I've been doing a lot of thinking lately about my friends and family and I've realized that I've been losing so many people in my life. This goes for friends, family, peers, acquaintances, and others. I've lost a friend already this year, as she passed away. People don't always realize that they don't know what they have until it's gone.
The recent tragedy at OSU made me think about this even more, as so many of my friends and my boyfriend go to school there. When I first heard about it, I didn't think that it could be so close to them. I was very VERY wrong. It was closer to them than I would have liked. If anything would have happened to any of them, I don't know how I would handle my emotions and actions. It definitely doesn't help that I'm also 3 hours away from all of the people that I love at OSU. Make sure to tell everyone you love them.

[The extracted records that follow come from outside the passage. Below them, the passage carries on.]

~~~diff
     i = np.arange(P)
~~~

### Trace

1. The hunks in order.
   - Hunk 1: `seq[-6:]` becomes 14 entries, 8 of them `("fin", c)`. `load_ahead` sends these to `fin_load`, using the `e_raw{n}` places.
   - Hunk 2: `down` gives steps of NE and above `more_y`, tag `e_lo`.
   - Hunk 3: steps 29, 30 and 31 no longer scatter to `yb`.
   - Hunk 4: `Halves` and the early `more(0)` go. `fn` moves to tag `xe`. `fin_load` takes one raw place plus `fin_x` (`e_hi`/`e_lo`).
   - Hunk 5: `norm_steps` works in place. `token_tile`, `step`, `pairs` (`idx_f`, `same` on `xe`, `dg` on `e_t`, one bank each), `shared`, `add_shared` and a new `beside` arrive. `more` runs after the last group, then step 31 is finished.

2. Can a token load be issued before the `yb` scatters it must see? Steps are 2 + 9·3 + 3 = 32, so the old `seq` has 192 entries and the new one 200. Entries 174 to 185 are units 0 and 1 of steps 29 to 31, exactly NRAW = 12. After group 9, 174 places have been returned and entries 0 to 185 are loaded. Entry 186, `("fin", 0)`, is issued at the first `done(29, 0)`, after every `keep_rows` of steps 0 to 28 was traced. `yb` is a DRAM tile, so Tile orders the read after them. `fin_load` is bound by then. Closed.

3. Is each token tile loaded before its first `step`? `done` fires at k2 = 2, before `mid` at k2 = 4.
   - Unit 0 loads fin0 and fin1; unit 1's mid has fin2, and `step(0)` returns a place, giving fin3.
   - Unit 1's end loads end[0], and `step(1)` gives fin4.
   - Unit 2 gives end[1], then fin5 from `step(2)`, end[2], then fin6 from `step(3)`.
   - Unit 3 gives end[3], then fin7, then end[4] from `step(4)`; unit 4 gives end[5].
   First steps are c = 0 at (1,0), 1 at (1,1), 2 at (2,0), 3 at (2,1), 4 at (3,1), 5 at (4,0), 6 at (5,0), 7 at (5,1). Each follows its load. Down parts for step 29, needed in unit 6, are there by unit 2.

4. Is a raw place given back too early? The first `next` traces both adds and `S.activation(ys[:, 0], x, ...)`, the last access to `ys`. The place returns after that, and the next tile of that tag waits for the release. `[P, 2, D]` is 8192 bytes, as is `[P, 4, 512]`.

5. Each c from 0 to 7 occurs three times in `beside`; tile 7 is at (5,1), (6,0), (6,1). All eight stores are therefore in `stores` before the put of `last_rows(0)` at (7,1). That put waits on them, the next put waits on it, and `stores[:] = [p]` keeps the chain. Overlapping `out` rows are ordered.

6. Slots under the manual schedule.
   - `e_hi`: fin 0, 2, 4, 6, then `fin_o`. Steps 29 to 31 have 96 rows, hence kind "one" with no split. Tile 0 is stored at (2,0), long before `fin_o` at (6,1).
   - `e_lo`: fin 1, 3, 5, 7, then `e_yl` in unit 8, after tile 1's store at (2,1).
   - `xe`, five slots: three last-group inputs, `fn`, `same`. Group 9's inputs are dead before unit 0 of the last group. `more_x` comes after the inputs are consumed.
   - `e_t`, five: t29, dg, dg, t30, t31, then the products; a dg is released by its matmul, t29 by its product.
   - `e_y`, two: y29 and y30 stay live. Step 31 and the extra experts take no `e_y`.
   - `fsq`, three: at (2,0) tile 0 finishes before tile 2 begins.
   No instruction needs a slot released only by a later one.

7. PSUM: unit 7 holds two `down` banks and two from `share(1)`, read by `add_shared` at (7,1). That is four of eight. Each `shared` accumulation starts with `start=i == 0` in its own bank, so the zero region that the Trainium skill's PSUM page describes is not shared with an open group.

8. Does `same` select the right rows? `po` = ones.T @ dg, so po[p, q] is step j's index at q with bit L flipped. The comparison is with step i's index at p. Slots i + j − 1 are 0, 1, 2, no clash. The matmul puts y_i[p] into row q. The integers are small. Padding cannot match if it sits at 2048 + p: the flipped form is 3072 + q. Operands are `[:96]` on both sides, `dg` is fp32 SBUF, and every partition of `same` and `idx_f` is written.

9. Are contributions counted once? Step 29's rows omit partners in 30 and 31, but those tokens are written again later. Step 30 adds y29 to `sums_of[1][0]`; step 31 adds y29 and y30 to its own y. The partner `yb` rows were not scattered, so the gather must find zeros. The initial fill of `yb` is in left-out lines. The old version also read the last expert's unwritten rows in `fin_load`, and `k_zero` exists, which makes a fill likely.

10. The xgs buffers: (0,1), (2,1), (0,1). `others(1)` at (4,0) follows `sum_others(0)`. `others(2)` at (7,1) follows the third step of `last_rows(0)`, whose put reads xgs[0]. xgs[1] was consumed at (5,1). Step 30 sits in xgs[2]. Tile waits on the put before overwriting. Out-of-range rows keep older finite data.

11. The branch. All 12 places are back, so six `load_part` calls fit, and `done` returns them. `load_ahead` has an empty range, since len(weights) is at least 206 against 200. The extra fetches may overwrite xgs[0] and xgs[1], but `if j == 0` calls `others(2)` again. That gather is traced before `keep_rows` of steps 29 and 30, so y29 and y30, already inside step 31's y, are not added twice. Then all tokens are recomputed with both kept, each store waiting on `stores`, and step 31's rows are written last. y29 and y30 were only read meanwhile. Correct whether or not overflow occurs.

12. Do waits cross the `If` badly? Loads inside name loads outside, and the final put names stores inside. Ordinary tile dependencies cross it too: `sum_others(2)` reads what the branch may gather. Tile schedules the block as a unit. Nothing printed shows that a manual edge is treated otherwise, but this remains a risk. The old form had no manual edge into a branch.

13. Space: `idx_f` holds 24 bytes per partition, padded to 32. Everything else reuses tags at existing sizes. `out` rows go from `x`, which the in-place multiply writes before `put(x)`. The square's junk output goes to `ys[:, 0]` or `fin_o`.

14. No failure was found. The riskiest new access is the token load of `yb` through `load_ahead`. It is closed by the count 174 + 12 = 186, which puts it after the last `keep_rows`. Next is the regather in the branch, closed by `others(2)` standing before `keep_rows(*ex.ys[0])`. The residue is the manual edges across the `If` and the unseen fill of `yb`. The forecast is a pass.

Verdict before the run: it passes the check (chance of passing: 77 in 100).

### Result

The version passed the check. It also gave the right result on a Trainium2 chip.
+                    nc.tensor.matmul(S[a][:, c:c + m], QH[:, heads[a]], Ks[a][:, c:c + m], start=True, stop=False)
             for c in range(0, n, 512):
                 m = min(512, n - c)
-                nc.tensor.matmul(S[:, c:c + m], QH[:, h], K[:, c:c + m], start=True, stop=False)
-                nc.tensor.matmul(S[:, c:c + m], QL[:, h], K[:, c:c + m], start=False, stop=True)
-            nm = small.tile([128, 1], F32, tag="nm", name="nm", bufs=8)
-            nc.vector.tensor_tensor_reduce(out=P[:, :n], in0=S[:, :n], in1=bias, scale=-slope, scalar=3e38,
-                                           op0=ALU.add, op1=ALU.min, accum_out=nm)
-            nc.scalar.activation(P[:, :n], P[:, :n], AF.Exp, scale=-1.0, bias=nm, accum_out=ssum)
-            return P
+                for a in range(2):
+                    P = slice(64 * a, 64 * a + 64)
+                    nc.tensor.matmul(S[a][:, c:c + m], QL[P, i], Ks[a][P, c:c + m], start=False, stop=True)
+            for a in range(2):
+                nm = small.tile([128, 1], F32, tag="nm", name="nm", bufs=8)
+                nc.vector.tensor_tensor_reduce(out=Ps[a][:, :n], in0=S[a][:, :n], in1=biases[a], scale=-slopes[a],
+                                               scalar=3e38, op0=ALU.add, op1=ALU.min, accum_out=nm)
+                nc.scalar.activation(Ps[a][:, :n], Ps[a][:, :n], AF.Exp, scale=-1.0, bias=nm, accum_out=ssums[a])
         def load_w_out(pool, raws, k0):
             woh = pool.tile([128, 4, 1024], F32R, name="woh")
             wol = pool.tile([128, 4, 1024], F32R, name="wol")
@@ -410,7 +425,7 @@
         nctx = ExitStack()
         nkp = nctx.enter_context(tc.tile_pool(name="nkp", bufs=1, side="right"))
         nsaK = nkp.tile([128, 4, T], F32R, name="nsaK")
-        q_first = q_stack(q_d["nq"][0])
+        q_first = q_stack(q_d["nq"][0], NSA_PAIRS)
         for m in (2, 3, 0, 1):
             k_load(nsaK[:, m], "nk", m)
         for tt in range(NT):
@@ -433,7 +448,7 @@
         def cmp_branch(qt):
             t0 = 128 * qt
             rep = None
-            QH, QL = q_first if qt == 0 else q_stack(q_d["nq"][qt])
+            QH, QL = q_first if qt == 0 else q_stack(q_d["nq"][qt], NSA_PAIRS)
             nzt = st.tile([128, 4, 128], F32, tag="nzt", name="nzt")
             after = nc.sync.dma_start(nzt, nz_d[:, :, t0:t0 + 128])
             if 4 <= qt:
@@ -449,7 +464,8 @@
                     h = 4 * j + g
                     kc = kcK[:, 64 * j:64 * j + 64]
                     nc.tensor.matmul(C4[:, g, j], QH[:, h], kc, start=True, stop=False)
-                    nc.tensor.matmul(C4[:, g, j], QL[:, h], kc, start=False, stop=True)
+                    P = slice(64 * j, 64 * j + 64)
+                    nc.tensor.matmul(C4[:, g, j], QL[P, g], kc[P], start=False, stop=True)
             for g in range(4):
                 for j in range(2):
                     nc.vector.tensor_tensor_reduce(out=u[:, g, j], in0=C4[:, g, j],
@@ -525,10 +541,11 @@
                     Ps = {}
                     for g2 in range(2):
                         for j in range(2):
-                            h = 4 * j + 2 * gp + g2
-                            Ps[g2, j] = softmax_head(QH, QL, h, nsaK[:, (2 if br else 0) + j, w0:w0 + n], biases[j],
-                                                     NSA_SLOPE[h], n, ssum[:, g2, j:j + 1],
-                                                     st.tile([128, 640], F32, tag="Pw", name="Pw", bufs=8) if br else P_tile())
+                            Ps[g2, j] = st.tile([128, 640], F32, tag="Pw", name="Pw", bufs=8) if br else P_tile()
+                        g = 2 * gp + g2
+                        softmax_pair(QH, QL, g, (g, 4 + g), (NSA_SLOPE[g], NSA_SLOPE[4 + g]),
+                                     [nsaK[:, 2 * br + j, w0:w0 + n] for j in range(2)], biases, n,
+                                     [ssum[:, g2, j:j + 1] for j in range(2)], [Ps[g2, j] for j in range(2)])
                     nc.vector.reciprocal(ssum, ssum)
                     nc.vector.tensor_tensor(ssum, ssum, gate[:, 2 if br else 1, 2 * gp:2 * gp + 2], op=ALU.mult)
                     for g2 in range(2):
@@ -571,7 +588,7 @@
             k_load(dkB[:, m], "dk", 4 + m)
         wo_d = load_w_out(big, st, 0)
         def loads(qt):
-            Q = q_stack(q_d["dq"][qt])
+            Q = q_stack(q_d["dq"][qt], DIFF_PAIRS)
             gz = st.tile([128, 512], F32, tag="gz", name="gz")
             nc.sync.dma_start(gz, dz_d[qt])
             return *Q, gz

I've had to do a lot of thinking lately about a hard topic for me. My horse is the closest thing to a sibling for me, as I'm an only child. I spend most of my time at home taking care of him. I've been thinking a lot about what would I have to do when he gets too old or he's in too much pain. The idea of saying goodbye to him, I realize, is one of the hardest things for me to think about.
I'm almost 20 years old. As I get older, so does my family. I realize that we're not going to live forever and the thought of saying goodbye to any more family members is going to tear me apart. It sits in the back of my mind and every once in a while, it comes back and it's all I can think about.
There's a lot of times when I'm not always the nicest to everyone and I know that they're not the nicest to me. I think I've begun to realize that I need to cherish everyone that I know, my friends, my family, as well as my boyfriend. Please, make sure to tell those close you that you love them. You never know when you're last chance to be with them will be.